Each entry must be written out again exactly as it stands.
*** Opening of Task input ***
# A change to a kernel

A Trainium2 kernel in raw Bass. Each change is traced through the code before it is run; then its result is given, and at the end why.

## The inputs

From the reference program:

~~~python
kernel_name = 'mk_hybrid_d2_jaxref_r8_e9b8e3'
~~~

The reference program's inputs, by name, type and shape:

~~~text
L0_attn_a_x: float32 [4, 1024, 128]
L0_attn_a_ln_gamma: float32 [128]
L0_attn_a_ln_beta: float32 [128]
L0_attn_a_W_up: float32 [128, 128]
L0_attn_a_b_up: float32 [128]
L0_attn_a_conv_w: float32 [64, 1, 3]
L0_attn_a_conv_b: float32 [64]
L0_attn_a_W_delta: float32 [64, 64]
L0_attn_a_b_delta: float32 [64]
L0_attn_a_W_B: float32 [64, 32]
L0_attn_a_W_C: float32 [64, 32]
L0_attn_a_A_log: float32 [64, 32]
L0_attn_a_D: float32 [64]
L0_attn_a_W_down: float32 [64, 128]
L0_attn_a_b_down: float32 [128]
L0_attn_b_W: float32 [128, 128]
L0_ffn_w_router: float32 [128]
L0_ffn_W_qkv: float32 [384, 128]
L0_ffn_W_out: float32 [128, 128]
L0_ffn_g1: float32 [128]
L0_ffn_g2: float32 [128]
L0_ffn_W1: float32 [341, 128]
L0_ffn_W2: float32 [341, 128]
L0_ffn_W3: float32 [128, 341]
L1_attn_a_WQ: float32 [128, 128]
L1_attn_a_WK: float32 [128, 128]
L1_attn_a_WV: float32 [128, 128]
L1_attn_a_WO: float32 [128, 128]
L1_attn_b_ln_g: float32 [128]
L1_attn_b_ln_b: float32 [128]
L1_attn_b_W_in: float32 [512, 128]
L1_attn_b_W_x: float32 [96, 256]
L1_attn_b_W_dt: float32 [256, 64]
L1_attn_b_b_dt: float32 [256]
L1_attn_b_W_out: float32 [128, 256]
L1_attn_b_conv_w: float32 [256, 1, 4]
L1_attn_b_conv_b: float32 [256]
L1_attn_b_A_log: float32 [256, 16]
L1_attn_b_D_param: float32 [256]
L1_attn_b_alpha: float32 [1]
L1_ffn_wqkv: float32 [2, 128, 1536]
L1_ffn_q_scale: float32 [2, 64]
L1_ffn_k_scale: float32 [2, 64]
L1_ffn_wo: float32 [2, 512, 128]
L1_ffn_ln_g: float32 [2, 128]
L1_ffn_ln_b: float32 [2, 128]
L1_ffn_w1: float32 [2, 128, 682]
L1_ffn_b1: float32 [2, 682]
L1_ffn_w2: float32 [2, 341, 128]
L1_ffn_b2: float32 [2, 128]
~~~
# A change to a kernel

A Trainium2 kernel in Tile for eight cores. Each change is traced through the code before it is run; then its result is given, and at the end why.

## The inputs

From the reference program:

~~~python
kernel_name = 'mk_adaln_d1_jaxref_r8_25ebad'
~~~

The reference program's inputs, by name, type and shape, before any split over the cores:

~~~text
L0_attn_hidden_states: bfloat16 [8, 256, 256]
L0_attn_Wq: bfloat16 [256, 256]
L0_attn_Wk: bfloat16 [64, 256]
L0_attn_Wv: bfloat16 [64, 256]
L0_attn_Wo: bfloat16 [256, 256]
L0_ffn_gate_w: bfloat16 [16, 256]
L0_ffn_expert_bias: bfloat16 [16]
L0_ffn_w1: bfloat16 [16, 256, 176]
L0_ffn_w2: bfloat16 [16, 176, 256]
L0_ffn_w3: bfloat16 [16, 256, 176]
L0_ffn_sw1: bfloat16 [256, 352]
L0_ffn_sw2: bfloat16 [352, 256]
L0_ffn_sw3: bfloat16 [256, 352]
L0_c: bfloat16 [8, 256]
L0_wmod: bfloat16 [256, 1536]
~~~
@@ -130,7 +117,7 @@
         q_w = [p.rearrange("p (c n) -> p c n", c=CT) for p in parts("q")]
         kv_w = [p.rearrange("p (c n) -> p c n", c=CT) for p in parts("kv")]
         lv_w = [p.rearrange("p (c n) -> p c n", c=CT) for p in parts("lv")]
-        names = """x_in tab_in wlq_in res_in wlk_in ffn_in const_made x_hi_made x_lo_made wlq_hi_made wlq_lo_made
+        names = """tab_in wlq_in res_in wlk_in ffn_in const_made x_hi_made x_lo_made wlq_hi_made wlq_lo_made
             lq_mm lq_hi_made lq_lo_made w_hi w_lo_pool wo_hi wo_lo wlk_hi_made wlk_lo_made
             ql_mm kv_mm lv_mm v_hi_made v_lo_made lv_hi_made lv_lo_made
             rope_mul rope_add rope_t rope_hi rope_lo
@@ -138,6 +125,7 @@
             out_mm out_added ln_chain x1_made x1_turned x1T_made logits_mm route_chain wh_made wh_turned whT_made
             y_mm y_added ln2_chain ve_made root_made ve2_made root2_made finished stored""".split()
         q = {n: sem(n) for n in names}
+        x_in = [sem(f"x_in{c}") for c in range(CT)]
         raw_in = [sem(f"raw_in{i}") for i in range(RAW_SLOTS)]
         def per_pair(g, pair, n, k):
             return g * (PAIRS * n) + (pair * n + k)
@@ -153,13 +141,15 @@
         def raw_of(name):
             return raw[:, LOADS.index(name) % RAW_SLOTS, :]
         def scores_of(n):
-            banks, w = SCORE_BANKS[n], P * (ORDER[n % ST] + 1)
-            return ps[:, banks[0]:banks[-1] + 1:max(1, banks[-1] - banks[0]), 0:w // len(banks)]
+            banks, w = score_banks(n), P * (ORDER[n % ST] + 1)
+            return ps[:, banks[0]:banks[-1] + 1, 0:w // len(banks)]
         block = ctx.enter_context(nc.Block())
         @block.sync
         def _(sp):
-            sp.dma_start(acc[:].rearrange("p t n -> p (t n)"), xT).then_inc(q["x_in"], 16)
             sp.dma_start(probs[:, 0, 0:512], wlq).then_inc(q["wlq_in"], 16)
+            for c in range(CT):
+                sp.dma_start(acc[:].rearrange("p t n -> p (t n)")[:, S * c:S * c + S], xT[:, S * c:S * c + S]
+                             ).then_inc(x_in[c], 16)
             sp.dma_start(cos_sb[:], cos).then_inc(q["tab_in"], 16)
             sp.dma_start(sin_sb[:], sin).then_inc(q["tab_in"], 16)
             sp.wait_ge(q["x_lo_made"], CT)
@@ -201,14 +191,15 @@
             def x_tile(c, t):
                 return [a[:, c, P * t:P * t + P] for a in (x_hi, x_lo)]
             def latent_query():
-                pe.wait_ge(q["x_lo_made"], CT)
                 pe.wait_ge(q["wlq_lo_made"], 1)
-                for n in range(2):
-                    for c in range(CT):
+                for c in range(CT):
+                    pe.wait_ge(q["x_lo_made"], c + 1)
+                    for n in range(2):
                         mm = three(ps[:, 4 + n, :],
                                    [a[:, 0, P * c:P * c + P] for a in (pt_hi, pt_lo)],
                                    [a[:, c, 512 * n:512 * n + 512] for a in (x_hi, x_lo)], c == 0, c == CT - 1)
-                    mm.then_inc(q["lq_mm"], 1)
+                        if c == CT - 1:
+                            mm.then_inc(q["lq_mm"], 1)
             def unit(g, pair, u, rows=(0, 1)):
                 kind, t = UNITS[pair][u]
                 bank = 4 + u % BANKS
*** Close of Task input ***
__Exercise solution__:
# A change to a kernel

A Trainium2 kernel in raw Bass. Each change is traced through the code before it is run; then its result is given, and at the end why.

## The inputs

From the reference program:

~~~python
kernel_name = 'mk_hybrid_d2_jaxref_r8_e9b8e3'
~~~

The reference program's inputs, by name, type and shape:

~~~text
L0_attn_a_x: float32 [4, 1024, 128]
L0_attn_a_ln_gamma: float32 [128]
L0_attn_a_ln_beta: float32 [128]
L0_attn_a_W_up: float32 [128, 128]
L0_attn_a_b_up: float32 [128]
L0_attn_a_conv_w: float32 [64, 1, 3]
L0_attn_a_conv_b: float32 [64]
L0_attn_a_W_delta: float32 [64, 64]
L0_attn_a_b_delta: float32 [64]
L0_attn_a_W_B: float32 [64, 32]
L0_attn_a_W_C: float32 [64, 32]
L0_attn_a_A_log: float32 [64, 32]
L0_attn_a_D: float32 [64]
L0_attn_a_W_down: float32 [64, 128]
L0_attn_a_b_down: float32 [128]
L0_attn_b_W: float32 [128, 128]
L0_ffn_w_router: float32 [128]
L0_ffn_W_qkv: float32 [384, 128]
L0_ffn_W_out: float32 [128, 128]
L0_ffn_g1: float32 [128]
L0_ffn_g2: float32 [128]
L0_ffn_W1: float32 [341, 128]
L0_ffn_W2: float32 [341, 128]
L0_ffn_W3: float32 [128, 341]
L1_attn_a_WQ: float32 [128, 128]
L1_attn_a_WK: float32 [128, 128]
L1_attn_a_WV: float32 [128, 128]
L1_attn_a_WO: float32 [128, 128]
L1_attn_b_ln_g: float32 [128]
L1_attn_b_ln_b: float32 [128]
L1_attn_b_W_in: float32 [512, 128]
L1_attn_b_W_x: float32 [96, 256]
L1_attn_b_W_dt: float32 [256, 64]
L1_attn_b_b_dt: float32 [256]
L1_attn_b_W_out: float32 [128, 256]
L1_attn_b_conv_w: float32 [256, 1, 4]
L1_attn_b_conv_b: float32 [256]
L1_attn_b_A_log: float32 [256, 16]
L1_attn_b_D_param: float32 [256]
L1_attn_b_alpha: float32 [1]
L1_ffn_wqkv: float32 [2, 128, 1536]
L1_ffn_q_scale: float32 [2, 64]
L1_ffn_k_scale: float32 [2, 64]
L1_ffn_wo: float32 [2, 512, 128]
L1_ffn_ln_g: float32 [2, 128]
L1_ffn_ln_b: float32 [2, 128]
L1_ffn_w1: float32 [2, 128, 682]
L1_ffn_b1: float32 [2, 682]
L1_ffn_w2: float32 [2, 341, 128]
L1_ffn_b2: float32 [2, 128]
~~~
# A change to a kernel

A Trainium2 kernel in Tile for eight cores. Each change is traced through the code before it is run; then its result is given, and at the end why.

## The inputs

From the reference program:

~~~python
kernel_name = 'mk_adaln_d1_jaxref_r8_25ebad'
~~~

The reference program's inputs, by name, type and shape, before any split over the cores:

~~~text
L0_attn_hidden_states: bfloat16 [8, 256, 256]
L0_attn_Wq: bfloat16 [256, 256]
L0_attn_Wk: bfloat16 [64, 256]
L0_attn_Wv: bfloat16 [64, 256]
L0_attn_Wo: bfloat16 [256, 256]
L0_ffn_gate_w: bfloat16 [16, 256]
L0_ffn_expert_bias: bfloat16 [16]
L0_ffn_w1: bfloat16 [16, 256, 176]
L0_ffn_w2: bfloat16 [16, 176, 256]
L0_ffn_w3: bfloat16 [16, 256, 176]
L0_ffn_sw1: bfloat16 [256, 352]
L0_ffn_sw2: bfloat16 [352, 256]
L0_ffn_sw3: bfloat16 [256, 352]
L0_c: bfloat16 [8, 256]
L0_wmod: bfloat16 [256, 1536]
~~~
@@ -130,7 +117,7 @@
         q_w = [p.rearrange("p (c n) -> p c n", c=CT) for p in parts("q")]
         kv_w = [p.rearrange("p (c n) -> p c n", c=CT) for p in parts("kv")]
         lv_w = [p.rearrange("p (c n) -> p c n", c=CT) for p in parts("lv")]
-        names = """x_in tab_in wlq_in res_in wlk_in ffn_in const_made x_hi_made x_lo_made wlq_hi_made wlq_lo_made
+        names = """tab_in wlq_in res_in wlk_in ffn_in const_made x_hi_made x_lo_made wlq_hi_made wlq_lo_made
             lq_mm lq_hi_made lq_lo_made w_hi w_lo_pool wo_hi wo_lo wlk_hi_made wlk_lo_made
             ql_mm kv_mm lv_mm v_hi_made v_lo_made lv_hi_made lv_lo_made
             rope_mul rope_add rope_t rope_hi rope_lo
@@ -138,6 +125,7 @@
             out_mm out_added ln_chain x1_made x1_turned x1T_made logits_mm route_chain wh_made wh_turned whT_made
             y_mm y_added ln2_chain ve_made root_made ve2_made root2_made finished stored""".split()
         q = {n: sem(n) for n in names}
+        x_in = [sem(f"x_in{c}") for c in range(CT)]
         raw_in = [sem(f"raw_in{i}") for i in range(RAW_SLOTS)]
         def per_pair(g, pair, n, k):
             return g * (PAIRS * n) + (pair * n + k)
@@ -153,13 +141,15 @@
         def raw_of(name):
             return raw[:, LOADS.index(name) % RAW_SLOTS, :]
         def scores_of(n):
-            banks, w = SCORE_BANKS[n], P * (ORDER[n % ST] + 1)
-            return ps[:, banks[0]:banks[-1] + 1:max(1, banks[-1] - banks[0]), 0:w // len(banks)]
+            banks, w = score_banks(n), P * (ORDER[n % ST] + 1)
+            return ps[:, banks[0]:banks[-1] + 1, 0:w // len(banks)]
         block = ctx.enter_context(nc.Block())
         @block.sync
         def _(sp):
-            sp.dma_start(acc[:].rearrange("p t n -> p (t n)"), xT).then_inc(q["x_in"], 16)
             sp.dma_start(probs[:, 0, 0:512], wlq).then_inc(q["wlq_in"], 16)
+            for c in range(CT):
+                sp.dma_start(acc[:].rearrange("p t n -> p (t n)")[:, S * c:S * c + S], xT[:, S * c:S * c + S]
+                             ).then_inc(x_in[c], 16)
             sp.dma_start(cos_sb[:], cos).then_inc(q["tab_in"], 16)
             sp.dma_start(sin_sb[:], sin).then_inc(q["tab_in"], 16)
             sp.wait_ge(q["x_lo_made"], CT)
@@ -201,14 +191,15 @@
             def x_tile(c, t):
                 return [a[:, c, P * t:P * t + P] for a in (x_hi, x_lo)]
             def latent_query():
-                pe.wait_ge(q["x_lo_made"], CT)
                 pe.wait_ge(q["wlq_lo_made"], 1)
-                for n in range(2):
-                    for c in range(CT):
+                for c in range(CT):
+                    pe.wait_ge(q["x_lo_made"], c + 1)
+                    for n in range(2):
                         mm = three(ps[:, 4 + n, :],
                                    [a[:, 0, P * c:P * c + P] for a in (pt_hi, pt_lo)],
                                    [a[:, c, 512 * n:512 * n + 512] for a in (x_hi, x_lo)], c == 0, c == CT - 1)
-                    mm.then_inc(q["lq_mm"], 1)
+                        if c == CT - 1:
+                            mm.then_inc(q["lq_mm"], 1)
             def unit(g, pair, u, rows=(0, 1)):
                 kind, t = UNITS[pair][u]
                 bank = 4 + u % BANKS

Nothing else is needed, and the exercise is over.